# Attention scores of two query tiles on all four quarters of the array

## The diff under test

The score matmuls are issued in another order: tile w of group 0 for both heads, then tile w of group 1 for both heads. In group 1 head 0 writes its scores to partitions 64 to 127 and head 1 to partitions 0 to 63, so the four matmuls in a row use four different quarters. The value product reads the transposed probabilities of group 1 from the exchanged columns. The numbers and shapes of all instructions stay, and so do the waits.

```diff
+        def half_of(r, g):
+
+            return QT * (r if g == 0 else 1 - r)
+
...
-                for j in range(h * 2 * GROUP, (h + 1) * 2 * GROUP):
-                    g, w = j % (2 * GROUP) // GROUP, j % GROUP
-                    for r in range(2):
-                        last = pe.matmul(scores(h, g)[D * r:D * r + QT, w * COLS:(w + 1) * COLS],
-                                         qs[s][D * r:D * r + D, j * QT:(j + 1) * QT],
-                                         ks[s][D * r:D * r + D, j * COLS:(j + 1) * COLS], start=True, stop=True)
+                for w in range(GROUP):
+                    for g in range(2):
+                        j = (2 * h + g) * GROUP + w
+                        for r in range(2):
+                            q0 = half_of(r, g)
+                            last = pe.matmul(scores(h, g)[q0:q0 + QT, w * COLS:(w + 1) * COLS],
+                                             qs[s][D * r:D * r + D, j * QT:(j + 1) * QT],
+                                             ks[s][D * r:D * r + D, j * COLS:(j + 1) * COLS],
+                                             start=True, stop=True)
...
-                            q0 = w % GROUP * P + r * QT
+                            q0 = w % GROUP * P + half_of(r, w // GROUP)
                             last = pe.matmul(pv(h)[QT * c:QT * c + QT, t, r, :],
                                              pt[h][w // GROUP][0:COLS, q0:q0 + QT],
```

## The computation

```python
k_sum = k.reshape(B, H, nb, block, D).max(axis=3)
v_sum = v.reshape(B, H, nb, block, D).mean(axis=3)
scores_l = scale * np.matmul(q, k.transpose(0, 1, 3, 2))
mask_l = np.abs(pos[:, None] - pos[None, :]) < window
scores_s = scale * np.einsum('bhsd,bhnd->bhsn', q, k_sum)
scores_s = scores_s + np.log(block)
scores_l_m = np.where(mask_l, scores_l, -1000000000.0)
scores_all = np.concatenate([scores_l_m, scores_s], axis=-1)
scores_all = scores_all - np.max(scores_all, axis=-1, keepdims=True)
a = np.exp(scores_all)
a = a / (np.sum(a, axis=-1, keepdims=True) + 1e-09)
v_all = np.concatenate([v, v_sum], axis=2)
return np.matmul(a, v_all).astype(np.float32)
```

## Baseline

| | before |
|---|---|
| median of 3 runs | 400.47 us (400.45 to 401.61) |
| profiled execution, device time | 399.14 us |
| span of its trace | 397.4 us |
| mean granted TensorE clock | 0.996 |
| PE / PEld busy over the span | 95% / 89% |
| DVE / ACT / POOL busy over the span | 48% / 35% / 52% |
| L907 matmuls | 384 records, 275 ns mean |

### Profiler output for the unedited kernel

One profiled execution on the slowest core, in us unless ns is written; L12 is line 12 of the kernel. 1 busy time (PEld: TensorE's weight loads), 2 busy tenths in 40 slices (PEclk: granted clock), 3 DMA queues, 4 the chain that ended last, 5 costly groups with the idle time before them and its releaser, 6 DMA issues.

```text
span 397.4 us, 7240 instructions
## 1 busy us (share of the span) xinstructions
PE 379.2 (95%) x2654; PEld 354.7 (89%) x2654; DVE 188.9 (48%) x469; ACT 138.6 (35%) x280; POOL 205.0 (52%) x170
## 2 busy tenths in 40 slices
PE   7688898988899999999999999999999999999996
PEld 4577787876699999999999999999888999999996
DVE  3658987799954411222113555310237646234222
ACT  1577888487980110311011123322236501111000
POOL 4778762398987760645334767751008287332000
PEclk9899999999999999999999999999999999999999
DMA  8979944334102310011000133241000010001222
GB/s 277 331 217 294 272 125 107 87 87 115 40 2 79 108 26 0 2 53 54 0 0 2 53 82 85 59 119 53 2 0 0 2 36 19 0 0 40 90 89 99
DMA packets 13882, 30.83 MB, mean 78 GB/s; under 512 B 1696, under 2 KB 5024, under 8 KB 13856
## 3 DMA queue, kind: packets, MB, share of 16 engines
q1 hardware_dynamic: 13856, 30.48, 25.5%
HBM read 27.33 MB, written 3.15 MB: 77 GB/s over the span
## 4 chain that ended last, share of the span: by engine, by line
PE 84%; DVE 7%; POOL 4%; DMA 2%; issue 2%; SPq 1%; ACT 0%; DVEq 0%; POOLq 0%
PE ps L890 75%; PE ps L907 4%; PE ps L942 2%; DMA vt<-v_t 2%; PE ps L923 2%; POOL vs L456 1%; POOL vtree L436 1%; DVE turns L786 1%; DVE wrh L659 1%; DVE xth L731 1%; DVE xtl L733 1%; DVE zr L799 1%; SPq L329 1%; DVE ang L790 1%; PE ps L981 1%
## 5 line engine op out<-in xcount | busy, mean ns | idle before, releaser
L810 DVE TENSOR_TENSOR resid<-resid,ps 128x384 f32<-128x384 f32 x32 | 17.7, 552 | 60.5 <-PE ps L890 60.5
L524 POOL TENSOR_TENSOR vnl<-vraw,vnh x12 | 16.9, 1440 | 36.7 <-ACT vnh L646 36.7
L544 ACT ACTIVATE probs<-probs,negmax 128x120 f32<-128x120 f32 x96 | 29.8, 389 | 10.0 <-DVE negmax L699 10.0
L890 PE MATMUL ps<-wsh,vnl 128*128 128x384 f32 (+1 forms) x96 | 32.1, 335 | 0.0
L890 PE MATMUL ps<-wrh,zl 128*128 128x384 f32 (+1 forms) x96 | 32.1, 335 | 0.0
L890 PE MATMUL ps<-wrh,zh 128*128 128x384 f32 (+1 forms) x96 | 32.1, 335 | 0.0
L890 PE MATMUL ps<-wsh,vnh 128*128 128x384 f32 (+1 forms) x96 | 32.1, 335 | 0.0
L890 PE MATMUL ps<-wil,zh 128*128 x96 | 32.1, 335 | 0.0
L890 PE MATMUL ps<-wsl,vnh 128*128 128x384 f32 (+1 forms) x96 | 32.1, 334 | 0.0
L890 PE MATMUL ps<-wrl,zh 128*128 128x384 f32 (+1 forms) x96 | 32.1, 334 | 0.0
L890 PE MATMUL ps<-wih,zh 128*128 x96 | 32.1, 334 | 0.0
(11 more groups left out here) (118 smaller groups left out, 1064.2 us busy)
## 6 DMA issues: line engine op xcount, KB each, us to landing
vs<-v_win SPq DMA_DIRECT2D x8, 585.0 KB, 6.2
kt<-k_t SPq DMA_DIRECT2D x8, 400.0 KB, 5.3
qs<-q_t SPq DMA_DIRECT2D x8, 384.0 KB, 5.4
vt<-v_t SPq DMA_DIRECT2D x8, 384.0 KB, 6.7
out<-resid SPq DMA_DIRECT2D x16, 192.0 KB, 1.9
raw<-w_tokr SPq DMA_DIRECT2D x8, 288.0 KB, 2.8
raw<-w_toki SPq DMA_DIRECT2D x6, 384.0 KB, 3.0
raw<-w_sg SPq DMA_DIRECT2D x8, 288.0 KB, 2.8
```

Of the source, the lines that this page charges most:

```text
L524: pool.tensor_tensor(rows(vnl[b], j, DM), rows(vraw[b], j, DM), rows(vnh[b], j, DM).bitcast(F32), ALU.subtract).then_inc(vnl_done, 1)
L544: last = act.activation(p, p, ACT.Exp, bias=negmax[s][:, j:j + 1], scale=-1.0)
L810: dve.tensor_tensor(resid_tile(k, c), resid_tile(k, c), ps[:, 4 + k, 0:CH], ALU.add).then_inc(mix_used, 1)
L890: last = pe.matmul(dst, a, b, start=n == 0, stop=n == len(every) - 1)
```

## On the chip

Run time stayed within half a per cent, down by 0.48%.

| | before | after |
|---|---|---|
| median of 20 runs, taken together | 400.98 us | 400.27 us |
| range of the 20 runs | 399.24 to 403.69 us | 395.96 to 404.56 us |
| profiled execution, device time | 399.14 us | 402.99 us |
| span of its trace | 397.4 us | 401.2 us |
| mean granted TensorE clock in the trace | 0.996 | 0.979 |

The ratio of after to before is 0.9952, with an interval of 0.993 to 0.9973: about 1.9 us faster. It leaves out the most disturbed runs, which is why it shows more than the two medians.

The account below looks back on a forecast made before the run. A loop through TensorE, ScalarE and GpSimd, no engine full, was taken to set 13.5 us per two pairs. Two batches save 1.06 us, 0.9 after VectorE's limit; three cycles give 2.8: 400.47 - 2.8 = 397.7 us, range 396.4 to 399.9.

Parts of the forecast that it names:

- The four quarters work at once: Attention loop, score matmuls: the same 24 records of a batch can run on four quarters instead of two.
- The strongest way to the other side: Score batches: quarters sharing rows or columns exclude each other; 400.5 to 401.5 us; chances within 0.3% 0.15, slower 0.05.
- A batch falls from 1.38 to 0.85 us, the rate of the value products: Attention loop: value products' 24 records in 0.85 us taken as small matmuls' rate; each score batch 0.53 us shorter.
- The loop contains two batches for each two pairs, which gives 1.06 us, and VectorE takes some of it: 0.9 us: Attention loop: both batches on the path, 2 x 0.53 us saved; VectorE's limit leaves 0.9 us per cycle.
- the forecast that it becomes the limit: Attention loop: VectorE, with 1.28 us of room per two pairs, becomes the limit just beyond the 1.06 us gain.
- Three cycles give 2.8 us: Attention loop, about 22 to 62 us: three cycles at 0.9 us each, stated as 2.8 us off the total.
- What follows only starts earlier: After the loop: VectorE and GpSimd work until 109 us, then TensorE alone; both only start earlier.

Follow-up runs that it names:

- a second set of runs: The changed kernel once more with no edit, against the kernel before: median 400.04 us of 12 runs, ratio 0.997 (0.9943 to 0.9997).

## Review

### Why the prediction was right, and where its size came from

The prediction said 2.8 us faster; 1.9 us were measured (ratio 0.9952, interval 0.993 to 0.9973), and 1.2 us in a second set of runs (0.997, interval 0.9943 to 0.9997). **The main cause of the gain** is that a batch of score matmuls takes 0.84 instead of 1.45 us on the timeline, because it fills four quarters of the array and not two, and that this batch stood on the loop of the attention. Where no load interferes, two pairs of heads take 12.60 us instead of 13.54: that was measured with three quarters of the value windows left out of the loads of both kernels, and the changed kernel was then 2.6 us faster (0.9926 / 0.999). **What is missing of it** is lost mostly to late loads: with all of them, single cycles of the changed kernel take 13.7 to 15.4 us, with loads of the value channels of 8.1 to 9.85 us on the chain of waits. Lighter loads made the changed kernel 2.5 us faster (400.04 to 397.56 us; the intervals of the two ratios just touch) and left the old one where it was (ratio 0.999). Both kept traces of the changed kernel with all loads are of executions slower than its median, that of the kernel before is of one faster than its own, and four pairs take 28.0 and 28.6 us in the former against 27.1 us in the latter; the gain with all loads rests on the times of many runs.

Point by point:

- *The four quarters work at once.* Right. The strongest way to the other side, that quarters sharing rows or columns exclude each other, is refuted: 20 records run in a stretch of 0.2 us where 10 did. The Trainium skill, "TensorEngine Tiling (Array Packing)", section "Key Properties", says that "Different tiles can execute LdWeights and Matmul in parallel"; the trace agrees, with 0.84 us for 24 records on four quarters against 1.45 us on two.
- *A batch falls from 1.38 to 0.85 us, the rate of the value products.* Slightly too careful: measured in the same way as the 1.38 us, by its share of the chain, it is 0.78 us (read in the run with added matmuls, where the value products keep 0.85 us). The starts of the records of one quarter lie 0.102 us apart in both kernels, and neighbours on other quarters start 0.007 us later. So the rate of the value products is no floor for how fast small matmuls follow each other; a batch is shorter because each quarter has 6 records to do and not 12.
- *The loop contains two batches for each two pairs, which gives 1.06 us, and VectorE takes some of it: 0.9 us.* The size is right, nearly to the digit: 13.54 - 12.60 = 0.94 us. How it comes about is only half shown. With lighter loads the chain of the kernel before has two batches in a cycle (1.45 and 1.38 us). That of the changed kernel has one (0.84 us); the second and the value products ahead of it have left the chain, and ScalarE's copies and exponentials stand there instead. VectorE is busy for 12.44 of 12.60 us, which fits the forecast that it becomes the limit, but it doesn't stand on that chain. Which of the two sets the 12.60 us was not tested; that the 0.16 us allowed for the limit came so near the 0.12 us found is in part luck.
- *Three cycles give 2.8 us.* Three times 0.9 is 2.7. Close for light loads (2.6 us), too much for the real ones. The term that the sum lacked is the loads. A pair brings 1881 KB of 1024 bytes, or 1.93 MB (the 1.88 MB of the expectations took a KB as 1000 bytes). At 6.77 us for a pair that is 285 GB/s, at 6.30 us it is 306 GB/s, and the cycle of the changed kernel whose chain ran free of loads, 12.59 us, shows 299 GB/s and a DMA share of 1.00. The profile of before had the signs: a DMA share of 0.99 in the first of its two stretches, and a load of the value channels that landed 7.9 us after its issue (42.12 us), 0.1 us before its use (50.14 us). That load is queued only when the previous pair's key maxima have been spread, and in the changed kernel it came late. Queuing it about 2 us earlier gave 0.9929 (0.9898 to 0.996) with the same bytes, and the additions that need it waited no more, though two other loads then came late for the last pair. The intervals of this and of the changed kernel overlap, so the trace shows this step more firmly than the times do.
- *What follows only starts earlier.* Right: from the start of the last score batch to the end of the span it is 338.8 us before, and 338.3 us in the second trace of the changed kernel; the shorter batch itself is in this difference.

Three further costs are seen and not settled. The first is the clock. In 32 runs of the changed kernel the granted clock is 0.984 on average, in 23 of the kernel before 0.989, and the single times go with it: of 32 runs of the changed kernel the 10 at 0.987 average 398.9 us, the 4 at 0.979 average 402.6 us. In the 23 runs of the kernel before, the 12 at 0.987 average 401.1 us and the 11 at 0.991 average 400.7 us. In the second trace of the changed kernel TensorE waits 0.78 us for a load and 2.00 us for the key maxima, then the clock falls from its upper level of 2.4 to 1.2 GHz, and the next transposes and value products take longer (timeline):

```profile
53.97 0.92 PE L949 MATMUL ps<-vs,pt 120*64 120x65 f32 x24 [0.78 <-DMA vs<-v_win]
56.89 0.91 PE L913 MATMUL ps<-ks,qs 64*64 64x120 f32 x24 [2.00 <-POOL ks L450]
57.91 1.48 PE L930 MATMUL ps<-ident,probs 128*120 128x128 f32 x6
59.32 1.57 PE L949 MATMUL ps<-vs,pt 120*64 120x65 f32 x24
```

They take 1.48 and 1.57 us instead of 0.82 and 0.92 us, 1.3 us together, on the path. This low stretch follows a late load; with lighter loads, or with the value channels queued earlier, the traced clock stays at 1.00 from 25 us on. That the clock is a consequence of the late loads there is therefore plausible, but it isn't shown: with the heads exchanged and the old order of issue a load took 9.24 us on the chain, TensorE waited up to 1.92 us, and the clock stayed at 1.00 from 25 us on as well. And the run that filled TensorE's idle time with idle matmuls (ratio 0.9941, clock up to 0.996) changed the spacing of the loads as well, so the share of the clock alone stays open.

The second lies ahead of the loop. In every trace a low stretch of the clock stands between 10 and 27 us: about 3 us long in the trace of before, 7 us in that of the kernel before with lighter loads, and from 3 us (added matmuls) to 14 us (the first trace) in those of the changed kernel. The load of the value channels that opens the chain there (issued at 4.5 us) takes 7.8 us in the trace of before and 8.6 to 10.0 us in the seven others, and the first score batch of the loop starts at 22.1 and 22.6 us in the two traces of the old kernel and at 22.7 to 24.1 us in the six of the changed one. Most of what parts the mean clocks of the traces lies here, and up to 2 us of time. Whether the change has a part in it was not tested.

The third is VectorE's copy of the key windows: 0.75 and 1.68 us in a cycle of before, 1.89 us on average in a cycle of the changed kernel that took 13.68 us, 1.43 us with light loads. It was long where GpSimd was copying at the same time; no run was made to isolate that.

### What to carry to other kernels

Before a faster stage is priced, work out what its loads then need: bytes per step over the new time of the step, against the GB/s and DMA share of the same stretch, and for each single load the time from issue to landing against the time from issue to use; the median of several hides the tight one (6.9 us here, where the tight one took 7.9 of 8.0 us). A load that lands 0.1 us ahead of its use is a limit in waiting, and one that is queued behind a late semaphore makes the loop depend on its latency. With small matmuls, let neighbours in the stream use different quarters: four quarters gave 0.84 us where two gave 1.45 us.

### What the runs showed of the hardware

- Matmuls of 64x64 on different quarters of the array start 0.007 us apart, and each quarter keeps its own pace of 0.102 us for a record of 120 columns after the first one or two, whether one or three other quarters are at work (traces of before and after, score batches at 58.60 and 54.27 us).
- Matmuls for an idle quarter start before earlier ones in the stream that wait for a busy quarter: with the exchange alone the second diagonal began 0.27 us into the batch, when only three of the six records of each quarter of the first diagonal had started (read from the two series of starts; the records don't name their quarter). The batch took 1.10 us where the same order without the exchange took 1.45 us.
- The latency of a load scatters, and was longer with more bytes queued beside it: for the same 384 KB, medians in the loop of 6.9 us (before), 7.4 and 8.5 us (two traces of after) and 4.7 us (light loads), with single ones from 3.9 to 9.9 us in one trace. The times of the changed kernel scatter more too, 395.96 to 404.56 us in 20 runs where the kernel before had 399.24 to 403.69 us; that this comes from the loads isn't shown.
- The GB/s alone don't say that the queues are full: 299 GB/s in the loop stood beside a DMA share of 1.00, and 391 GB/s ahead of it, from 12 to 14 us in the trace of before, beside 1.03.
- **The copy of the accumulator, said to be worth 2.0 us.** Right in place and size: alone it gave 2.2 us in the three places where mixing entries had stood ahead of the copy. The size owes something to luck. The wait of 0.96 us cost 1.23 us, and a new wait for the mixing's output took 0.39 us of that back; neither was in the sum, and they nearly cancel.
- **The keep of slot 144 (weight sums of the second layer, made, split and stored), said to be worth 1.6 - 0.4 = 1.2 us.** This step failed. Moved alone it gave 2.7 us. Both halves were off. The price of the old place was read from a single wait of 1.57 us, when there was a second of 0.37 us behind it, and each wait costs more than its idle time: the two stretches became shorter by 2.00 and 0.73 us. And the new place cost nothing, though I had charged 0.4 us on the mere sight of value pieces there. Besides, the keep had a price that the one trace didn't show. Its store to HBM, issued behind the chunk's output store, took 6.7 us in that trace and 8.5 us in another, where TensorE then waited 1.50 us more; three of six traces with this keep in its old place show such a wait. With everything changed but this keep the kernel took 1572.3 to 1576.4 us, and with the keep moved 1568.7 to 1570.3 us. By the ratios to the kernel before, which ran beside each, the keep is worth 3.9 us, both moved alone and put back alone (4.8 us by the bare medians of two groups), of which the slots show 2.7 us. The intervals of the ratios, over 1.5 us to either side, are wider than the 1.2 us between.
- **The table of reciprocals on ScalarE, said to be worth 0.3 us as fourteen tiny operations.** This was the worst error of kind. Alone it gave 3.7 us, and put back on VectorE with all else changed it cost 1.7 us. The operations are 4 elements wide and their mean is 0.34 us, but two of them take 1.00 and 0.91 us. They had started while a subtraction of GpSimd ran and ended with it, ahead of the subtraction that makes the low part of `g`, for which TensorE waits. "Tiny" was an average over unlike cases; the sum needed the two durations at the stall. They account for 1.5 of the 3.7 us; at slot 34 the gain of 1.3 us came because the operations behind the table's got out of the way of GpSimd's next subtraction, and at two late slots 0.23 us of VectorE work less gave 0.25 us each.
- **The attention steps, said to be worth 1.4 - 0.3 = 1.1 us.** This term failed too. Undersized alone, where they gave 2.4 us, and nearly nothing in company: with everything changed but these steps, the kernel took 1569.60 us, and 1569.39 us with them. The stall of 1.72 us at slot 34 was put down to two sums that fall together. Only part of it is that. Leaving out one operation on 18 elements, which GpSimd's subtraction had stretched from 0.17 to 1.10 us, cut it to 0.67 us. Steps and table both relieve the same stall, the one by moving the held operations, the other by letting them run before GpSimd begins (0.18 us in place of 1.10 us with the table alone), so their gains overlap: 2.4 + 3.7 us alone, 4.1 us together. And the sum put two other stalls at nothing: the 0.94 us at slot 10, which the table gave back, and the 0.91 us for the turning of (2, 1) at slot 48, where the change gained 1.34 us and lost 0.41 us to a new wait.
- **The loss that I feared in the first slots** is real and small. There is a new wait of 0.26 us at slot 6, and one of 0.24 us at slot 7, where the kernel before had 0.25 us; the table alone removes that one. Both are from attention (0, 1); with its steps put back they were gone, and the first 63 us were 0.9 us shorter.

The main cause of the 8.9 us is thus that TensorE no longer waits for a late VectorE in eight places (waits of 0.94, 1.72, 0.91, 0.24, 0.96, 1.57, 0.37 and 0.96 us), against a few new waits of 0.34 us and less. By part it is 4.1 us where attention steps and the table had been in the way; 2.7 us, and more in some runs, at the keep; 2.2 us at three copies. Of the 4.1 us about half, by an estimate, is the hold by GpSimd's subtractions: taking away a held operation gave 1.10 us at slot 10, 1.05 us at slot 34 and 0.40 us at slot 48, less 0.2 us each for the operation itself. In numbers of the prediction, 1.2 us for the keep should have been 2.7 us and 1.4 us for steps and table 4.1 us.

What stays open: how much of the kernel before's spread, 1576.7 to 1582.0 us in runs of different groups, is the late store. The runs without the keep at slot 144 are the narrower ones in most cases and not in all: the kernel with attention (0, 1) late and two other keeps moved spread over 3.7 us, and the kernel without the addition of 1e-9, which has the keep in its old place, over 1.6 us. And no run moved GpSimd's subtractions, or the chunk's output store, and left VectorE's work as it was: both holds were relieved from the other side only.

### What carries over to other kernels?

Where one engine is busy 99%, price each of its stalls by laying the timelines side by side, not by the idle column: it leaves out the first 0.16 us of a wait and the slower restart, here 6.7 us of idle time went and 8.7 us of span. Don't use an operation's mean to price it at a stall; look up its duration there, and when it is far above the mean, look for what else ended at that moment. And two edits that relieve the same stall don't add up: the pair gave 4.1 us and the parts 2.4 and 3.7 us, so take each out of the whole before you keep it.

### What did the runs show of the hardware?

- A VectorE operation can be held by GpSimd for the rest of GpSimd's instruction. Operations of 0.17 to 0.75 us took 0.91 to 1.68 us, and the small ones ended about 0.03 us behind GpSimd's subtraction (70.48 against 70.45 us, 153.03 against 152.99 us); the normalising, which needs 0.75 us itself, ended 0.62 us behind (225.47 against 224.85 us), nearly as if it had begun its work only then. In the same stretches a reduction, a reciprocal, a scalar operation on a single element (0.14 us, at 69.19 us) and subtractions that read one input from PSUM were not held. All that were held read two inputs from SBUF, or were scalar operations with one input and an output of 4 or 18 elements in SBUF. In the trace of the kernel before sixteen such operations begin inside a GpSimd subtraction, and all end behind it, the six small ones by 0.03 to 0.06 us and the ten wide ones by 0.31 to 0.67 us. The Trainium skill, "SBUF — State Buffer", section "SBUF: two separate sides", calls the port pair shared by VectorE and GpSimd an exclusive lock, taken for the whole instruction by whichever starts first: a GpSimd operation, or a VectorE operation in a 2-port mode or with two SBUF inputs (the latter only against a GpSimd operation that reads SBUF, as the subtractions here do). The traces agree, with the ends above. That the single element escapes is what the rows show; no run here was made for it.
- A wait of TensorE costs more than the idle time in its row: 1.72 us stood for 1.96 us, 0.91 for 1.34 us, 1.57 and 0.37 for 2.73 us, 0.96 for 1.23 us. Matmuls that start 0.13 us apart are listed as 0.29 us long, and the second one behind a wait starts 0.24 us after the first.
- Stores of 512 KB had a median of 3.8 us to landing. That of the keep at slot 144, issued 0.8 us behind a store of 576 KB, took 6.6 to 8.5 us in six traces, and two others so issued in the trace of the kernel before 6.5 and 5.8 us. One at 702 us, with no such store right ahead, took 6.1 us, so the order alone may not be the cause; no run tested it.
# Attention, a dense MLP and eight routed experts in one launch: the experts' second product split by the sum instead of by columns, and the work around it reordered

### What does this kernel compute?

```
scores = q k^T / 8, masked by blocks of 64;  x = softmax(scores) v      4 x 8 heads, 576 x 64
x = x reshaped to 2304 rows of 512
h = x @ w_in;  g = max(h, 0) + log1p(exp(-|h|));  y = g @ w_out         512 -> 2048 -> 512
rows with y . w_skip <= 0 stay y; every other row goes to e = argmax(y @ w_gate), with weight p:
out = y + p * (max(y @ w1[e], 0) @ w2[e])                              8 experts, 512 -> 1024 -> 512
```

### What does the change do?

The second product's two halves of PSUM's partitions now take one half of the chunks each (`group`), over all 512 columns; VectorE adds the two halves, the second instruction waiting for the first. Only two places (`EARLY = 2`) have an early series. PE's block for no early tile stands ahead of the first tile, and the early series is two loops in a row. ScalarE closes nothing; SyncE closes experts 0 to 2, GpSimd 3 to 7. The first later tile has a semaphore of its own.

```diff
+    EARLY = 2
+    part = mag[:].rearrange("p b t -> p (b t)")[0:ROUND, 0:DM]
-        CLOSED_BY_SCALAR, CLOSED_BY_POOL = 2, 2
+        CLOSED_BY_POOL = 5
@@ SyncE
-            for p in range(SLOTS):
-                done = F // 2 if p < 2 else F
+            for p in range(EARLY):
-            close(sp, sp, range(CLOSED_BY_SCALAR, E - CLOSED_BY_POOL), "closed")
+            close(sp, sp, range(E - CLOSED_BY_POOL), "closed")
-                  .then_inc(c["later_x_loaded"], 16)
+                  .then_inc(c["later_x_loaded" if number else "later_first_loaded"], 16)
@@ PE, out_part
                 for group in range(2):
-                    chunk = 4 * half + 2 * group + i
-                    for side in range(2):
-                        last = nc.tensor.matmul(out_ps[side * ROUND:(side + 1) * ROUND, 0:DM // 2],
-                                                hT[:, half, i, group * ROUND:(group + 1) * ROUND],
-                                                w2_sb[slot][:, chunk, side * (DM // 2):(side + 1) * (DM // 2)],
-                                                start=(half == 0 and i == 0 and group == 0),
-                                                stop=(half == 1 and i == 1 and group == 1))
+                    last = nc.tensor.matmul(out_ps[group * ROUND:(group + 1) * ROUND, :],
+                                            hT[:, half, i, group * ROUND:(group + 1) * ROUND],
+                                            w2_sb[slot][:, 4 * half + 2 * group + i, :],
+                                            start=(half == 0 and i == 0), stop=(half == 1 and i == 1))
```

**Task details**
Please state how many lines in the records contain the word "return", and give only that number.

**Result**
2